Oysa Alevilik, zalime karşı mücadele etmektir, boyun eğmemek demektir. Peki evde bizlerin boynu eğiliyor ise, ki bunu biraz önce tespit ettik. Nerede yol ve erkan? Zulüm görmüyor muyuz? Peki, buna karşı başkaldırdığımızda, şiddetin oranı artmıyor mu? Evdeki zulümden birkaç saatliğine dahi olsa, örgütlerde soluk aldığımızda, susturulmuyor muyuz? Her şeyi erkekler daha iyi bilmiyor mu? “Abla, yenge, bacım O ÖYLE DEĞİL…” denilmiyor mu? Yapılan aş’ın dahi doğru yapılıp yapılmadığını, inançsal alanda, cem erkânlarında dahi post da oturan dedeler ve erkek zakirler ve yönetimler belirlemiyor mu nasıl cem olunacağını? Aile içinde olduğu gibi alevi toplumu ve örgütü içerisindeki kadının emeği sömürülmüyor mu?

Alevi kadınları olarak ne zaman öğretimiz gereği, işlenen suçu ifşa edip, zulme başkaldırır isek ve bunu ne zaman örgütlü bir şekilde yapar, elimizden alınan ve yerimizden edilen yerlere sahip çıkmak için mücadele edersek, o zaman inancımızın hakkını vermiş olacağız.
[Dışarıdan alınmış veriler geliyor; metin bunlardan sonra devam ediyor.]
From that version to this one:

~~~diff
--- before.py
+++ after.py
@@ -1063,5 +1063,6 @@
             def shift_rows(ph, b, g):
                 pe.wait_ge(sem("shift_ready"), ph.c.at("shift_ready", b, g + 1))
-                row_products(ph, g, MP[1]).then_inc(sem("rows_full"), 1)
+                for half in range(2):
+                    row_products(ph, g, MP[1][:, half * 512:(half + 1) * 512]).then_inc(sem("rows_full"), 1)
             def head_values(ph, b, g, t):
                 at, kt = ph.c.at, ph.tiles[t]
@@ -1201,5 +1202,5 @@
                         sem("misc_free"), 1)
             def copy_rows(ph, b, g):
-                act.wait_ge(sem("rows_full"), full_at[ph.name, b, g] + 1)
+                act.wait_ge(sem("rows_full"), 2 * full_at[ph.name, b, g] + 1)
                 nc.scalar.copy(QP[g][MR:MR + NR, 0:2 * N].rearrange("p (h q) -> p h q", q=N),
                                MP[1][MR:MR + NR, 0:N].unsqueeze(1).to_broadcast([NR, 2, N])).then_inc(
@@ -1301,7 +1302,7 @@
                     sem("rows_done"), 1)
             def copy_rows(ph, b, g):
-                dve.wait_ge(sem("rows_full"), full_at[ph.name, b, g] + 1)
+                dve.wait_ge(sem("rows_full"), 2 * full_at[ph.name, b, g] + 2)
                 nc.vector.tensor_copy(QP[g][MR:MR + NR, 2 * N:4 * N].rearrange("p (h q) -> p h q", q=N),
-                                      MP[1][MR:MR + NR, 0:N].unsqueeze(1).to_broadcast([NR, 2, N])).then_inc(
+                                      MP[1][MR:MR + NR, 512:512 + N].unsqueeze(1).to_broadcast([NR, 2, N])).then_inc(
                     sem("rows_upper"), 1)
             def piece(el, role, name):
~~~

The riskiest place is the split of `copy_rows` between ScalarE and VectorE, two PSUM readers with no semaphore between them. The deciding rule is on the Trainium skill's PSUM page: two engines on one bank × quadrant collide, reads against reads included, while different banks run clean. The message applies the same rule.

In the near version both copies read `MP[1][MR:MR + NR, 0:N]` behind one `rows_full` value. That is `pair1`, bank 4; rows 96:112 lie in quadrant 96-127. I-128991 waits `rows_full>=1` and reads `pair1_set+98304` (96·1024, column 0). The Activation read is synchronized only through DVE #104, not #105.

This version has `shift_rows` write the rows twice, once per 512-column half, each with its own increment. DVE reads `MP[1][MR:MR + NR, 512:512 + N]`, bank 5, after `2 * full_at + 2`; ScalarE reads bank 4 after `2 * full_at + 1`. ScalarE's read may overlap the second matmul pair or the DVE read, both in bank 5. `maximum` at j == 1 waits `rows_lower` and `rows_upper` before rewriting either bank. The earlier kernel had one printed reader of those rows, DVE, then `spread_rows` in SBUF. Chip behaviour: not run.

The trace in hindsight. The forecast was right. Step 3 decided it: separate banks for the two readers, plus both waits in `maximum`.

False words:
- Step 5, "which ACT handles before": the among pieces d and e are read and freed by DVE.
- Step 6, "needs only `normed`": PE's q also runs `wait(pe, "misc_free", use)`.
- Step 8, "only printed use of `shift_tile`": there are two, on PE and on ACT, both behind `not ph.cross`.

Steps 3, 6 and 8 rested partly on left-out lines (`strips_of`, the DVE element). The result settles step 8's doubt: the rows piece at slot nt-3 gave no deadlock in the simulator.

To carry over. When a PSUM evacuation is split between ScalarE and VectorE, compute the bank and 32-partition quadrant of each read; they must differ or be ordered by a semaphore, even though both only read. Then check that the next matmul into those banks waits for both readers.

Zalime zulme boyun eğmemiş olacağız, tam da yolumuz gereği olması gerektiği gibi.

Şiddete uğramak, bizim ayıbımız, bizim suçumuz ve bizim sorumluluğumuzda olan bir şey değil!

Şiddete maruz kalmak, erkeklerin işlediği bir SUÇTUR! HAK İHALİDİR!
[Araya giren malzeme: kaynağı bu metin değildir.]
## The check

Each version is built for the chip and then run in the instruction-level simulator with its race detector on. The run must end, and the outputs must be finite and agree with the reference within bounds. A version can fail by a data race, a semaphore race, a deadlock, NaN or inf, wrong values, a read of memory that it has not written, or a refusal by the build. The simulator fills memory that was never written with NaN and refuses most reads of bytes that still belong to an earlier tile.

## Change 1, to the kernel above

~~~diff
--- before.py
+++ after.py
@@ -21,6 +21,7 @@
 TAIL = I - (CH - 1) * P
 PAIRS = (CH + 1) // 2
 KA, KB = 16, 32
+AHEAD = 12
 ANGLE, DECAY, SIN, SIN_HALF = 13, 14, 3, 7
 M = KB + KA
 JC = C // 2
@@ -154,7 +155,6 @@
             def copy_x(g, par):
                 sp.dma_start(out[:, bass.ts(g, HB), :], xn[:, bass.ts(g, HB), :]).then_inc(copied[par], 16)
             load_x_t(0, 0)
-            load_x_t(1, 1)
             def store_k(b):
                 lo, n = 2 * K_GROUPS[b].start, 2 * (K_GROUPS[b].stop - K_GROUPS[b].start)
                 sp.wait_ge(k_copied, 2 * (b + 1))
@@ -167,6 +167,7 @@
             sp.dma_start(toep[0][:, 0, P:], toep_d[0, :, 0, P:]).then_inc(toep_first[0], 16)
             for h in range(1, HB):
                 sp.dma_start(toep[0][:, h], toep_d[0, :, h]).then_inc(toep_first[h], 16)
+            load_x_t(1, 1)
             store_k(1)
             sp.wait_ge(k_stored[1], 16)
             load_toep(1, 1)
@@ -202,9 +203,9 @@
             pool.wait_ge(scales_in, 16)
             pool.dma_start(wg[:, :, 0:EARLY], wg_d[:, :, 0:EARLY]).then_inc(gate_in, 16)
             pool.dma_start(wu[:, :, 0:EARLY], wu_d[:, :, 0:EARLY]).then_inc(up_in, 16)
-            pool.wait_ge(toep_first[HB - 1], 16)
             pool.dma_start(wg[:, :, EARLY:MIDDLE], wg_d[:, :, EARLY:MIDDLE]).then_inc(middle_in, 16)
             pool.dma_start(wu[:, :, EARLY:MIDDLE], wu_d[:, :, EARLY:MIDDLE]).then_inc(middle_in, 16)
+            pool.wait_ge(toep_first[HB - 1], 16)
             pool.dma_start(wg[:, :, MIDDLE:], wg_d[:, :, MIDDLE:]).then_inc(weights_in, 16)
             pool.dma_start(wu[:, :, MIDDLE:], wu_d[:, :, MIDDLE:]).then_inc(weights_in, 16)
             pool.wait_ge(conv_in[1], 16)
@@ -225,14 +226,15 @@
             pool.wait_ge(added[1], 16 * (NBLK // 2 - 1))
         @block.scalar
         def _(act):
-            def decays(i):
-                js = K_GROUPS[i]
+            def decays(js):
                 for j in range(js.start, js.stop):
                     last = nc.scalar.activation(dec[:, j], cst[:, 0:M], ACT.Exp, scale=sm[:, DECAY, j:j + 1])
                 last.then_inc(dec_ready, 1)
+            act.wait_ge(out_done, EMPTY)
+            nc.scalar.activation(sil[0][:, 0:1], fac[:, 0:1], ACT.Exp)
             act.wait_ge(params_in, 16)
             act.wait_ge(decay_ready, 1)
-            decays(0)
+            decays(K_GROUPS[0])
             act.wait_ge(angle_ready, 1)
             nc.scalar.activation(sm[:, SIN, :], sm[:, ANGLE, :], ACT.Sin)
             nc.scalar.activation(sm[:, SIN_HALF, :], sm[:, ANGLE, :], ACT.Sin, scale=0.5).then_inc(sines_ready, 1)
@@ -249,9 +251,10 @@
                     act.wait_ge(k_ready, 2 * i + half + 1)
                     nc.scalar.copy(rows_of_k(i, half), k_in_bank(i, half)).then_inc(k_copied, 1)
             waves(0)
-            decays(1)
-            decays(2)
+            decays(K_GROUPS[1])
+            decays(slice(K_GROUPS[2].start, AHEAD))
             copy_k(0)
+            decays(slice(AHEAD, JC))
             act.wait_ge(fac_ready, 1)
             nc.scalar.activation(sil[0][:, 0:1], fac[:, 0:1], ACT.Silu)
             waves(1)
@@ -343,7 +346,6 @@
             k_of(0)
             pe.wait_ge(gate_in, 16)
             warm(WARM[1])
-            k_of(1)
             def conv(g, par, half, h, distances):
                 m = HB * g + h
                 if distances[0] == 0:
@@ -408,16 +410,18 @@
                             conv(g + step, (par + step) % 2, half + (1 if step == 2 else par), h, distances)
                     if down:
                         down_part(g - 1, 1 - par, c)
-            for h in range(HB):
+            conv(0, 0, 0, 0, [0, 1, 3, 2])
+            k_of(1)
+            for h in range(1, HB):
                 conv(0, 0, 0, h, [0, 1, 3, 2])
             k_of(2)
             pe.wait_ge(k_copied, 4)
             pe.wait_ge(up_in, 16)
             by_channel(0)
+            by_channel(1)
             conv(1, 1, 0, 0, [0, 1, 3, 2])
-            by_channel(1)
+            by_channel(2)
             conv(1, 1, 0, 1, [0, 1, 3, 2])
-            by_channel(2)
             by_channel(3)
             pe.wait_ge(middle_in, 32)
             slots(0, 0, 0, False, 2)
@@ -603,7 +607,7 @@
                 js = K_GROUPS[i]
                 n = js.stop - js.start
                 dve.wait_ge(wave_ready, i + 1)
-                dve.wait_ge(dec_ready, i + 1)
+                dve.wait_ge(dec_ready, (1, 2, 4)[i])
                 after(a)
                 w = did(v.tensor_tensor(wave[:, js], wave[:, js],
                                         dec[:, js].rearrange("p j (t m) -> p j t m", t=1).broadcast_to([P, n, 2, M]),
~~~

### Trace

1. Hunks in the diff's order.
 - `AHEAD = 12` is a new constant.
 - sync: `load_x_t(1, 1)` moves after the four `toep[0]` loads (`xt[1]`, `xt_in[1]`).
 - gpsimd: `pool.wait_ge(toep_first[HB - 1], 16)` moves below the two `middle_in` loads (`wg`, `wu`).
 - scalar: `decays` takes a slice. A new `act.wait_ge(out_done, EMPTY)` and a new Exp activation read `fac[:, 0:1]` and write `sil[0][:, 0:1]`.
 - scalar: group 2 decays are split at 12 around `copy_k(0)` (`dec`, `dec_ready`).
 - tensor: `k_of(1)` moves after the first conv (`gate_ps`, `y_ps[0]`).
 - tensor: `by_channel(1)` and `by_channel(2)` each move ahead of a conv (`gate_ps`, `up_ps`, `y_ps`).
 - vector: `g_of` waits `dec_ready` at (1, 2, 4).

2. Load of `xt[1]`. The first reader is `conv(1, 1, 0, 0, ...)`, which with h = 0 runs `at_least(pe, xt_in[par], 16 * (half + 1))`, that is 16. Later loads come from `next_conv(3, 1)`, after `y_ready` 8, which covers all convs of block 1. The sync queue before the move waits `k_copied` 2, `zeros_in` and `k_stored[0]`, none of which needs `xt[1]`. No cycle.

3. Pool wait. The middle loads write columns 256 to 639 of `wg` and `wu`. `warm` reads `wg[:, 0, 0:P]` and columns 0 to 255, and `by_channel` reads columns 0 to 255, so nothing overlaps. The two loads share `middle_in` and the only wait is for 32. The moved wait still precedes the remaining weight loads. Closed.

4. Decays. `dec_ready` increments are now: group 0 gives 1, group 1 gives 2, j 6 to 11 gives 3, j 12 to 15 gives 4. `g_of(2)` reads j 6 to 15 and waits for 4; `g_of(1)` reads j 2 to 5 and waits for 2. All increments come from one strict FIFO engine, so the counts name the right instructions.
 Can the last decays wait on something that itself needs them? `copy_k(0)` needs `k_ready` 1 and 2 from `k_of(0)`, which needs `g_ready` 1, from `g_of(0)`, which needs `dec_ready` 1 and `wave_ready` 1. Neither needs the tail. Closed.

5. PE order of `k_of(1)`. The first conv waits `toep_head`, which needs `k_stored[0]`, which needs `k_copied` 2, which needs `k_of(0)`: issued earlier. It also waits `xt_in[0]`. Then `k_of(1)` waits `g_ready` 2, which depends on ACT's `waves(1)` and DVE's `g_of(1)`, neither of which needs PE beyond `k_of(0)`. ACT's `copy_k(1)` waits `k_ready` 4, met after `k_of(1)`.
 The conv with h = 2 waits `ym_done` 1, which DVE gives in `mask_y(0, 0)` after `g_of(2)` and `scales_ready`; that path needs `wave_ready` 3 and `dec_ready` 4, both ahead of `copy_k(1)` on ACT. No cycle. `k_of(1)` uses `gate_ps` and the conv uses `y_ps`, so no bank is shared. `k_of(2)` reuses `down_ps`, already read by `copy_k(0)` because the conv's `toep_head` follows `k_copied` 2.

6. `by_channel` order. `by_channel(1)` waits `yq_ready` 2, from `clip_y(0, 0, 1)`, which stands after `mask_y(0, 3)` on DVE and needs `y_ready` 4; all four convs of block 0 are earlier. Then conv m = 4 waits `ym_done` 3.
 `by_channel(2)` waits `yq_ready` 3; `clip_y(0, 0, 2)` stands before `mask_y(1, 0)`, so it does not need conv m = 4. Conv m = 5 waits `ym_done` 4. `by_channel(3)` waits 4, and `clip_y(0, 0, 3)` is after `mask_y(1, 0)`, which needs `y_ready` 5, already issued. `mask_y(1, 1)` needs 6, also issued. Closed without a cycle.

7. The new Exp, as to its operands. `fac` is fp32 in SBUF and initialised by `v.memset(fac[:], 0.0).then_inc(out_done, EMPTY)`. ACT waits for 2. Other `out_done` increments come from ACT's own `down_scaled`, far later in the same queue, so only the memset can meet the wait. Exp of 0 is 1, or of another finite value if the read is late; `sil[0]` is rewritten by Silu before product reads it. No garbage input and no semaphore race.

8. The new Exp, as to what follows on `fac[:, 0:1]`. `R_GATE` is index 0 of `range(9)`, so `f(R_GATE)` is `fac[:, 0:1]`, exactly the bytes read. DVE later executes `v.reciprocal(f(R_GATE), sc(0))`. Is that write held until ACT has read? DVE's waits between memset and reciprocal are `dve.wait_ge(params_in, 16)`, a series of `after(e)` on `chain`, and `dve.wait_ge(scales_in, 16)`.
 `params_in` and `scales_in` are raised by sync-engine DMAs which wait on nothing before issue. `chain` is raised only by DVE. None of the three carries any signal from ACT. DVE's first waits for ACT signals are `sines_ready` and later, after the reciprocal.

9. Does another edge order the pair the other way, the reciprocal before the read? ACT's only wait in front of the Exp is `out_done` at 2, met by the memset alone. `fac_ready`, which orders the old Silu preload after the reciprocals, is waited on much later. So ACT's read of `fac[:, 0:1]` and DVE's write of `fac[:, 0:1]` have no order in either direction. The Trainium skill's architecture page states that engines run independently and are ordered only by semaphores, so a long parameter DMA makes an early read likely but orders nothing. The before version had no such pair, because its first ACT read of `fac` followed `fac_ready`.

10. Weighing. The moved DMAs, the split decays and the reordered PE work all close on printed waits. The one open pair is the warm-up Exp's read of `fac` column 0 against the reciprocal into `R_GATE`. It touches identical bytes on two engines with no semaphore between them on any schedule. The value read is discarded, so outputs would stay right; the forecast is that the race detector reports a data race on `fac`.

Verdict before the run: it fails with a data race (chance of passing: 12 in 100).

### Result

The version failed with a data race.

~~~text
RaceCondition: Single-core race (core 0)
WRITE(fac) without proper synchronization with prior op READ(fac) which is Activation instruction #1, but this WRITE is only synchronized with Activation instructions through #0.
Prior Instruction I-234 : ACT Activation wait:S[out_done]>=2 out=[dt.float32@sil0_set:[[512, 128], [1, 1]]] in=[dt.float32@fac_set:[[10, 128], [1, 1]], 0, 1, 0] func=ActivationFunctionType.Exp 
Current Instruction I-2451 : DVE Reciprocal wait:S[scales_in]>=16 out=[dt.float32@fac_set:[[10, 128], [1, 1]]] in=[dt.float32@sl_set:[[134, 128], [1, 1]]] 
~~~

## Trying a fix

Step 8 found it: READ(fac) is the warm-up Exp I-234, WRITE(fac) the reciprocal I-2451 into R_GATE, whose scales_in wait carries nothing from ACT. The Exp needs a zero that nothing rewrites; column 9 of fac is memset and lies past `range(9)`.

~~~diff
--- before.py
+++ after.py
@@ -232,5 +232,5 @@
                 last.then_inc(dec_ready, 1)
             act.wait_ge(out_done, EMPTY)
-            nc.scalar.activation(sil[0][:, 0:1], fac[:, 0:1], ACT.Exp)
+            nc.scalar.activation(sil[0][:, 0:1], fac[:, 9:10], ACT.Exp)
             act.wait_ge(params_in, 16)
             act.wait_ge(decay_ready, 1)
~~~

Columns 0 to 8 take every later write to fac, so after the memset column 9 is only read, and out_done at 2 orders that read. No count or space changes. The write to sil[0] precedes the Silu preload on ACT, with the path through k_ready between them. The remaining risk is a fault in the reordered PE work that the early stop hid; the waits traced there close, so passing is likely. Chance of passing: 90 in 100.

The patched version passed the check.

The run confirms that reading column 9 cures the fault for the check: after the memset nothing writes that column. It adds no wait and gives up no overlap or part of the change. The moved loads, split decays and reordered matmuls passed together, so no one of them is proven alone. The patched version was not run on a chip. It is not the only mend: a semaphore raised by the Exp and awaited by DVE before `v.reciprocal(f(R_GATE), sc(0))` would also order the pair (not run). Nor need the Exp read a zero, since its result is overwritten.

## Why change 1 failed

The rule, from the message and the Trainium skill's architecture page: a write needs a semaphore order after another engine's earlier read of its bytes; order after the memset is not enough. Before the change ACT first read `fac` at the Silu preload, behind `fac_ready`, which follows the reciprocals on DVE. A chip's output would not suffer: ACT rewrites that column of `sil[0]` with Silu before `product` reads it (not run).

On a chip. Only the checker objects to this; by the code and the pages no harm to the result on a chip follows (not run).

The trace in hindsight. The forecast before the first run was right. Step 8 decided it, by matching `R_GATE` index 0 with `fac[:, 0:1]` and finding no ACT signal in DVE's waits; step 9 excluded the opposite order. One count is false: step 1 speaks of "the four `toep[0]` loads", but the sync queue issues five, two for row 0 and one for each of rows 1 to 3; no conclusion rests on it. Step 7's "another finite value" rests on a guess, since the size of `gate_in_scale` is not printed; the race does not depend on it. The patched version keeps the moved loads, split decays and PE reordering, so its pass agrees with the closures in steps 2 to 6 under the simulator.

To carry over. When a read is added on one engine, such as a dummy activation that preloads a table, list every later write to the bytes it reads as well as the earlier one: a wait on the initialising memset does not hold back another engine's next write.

Sinirli oldukları, sevgi görmedikleri için, öyle alışmış oldukları için, işsiz, aç ya da aciz veya hasta oldukları için suç işlemiyorlar. Gayet de bilinçli işliyorlar bu suçu. Gayet de bilinçli HAK ihlal ediyorlar.

Dünya genelinde olduğu gibi, erkek egemen sistemi benimsedikleri, kendi öğretilerine de aslında sırt çevirdikleri için bu suçu işliyorlar. Oysa hepimiz CAN’ız.. Can’ın can’a kıyması, incitmesi, hatta daha keskin şekilde ifade edilmesi gerekir ise, ŞİDDET uygulaması, Yaşam Hakkına ihlal etmesi ne kadar sığıyor öğretimiz gereği Can olma haline?
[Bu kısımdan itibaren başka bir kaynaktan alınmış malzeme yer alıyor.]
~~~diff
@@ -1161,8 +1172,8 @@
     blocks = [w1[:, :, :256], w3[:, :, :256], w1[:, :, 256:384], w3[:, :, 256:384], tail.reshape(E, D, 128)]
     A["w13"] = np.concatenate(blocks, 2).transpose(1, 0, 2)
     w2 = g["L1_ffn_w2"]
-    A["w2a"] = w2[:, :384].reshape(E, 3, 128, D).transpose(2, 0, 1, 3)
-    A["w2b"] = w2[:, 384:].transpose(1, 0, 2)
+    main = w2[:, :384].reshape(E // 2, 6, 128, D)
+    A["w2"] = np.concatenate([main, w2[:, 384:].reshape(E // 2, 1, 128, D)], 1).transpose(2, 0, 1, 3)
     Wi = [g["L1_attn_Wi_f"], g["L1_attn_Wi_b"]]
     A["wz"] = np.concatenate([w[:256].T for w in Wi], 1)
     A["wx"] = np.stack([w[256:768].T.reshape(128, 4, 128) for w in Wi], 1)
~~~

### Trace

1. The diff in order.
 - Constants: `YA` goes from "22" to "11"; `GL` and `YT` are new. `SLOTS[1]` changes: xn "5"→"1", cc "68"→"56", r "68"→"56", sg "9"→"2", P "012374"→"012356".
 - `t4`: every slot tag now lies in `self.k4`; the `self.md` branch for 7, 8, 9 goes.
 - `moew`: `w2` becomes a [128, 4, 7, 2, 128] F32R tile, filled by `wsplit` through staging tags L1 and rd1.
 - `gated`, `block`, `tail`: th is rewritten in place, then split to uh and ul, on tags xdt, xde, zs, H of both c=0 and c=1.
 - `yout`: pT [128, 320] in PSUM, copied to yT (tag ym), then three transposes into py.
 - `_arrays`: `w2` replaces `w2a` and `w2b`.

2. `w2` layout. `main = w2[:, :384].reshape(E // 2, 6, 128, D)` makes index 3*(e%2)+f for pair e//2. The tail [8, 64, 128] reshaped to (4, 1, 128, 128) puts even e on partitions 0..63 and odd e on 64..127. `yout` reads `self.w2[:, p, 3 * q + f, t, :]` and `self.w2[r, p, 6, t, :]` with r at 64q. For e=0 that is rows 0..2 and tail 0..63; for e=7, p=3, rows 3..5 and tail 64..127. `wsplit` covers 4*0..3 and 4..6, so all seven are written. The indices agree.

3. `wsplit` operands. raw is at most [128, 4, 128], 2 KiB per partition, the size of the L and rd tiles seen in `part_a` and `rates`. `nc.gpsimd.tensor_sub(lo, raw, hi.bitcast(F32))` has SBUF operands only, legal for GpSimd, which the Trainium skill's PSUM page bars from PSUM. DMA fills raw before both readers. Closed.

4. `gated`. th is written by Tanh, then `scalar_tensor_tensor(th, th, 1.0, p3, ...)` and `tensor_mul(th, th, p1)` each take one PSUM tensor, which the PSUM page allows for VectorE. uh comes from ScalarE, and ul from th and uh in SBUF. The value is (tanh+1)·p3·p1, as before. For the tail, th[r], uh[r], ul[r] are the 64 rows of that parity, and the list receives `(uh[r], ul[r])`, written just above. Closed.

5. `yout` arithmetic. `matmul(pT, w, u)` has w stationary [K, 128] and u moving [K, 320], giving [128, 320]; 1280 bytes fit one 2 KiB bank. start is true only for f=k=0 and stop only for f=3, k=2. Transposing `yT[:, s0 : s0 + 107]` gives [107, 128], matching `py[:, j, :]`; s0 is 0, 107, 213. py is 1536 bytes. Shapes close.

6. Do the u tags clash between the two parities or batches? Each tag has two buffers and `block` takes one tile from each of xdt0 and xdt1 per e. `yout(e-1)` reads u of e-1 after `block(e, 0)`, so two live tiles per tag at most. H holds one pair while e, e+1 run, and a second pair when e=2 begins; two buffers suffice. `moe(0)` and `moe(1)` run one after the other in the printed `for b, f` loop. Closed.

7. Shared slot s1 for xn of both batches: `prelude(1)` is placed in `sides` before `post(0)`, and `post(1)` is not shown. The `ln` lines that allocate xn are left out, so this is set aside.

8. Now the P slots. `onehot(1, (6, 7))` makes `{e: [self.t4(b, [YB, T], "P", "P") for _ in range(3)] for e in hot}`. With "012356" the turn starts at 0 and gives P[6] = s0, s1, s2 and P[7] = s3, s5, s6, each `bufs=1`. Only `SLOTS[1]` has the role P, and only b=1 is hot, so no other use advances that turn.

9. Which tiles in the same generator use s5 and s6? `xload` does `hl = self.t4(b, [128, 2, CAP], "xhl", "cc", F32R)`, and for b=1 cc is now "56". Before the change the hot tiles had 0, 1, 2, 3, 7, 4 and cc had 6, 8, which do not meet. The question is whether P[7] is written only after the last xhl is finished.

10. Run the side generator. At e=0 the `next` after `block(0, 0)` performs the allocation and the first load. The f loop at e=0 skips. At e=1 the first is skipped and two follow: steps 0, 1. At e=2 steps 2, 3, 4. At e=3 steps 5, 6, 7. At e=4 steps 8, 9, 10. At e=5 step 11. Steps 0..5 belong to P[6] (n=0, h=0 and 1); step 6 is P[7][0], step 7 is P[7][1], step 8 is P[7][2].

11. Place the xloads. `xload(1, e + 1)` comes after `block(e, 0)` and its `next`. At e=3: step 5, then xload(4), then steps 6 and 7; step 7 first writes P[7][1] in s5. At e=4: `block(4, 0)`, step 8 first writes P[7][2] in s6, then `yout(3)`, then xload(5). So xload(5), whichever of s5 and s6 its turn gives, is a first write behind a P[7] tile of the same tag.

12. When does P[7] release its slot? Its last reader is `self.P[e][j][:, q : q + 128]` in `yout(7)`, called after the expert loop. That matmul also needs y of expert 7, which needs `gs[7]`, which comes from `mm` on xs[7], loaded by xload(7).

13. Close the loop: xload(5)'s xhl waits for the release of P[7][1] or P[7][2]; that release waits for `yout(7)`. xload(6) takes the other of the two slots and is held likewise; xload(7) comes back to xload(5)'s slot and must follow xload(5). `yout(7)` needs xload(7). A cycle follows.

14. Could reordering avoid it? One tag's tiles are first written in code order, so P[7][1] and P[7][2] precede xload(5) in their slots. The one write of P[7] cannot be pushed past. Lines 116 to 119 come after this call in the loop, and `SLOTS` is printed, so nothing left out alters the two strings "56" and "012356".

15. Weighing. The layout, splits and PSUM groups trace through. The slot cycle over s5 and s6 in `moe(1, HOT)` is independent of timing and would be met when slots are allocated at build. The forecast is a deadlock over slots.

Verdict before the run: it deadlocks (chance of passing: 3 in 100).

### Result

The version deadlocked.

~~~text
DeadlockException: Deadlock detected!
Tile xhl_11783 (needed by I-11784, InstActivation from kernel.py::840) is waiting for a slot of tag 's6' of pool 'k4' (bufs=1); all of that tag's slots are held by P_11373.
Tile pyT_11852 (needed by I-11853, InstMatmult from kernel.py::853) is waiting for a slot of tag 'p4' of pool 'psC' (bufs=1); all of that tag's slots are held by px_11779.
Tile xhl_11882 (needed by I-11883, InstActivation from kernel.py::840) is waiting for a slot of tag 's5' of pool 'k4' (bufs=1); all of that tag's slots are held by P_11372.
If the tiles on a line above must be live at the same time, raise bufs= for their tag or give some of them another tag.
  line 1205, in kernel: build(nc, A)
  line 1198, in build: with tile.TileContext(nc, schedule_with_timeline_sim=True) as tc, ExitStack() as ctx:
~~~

Biz Can’ız önce bunu tekrar ve tekrar fark etmeliyiz, CAN olmanın mutlak değerini kimseye emanet etmemeli ve Can’a karşı işlenen her türlü şiddeti dara çekmeliyiz. Bunu bizler yaparak, şiddeti durdurabilir, şiddeti uygulayanı yalnızlaştırabiliriz.

Amasız, fakatsız şiddetsiz bir dünya mümkün, bunu zalimin zulüm yaptığını söyleyerek başlayabiliriz.

Zalim’in suçu Alevi inancına ait değildir dolayısıyla zalim’i ifşa etmek, görünmezi görmek, duyulmanı duymak, yok sayılanı var etmektir.

Hz. Ali gibi уaşamak; Hak inancına mensup olmak ve hakikat уolunda уürümektir. Hz. Ali gibi yaşamak; sevgiyi ve barışı esas almak demektir. Mazlumdan yana, zalime ve haksıza karşı olmaktır. Gelin, mazlumdan yana, zalime ve haksıza karşı olalım!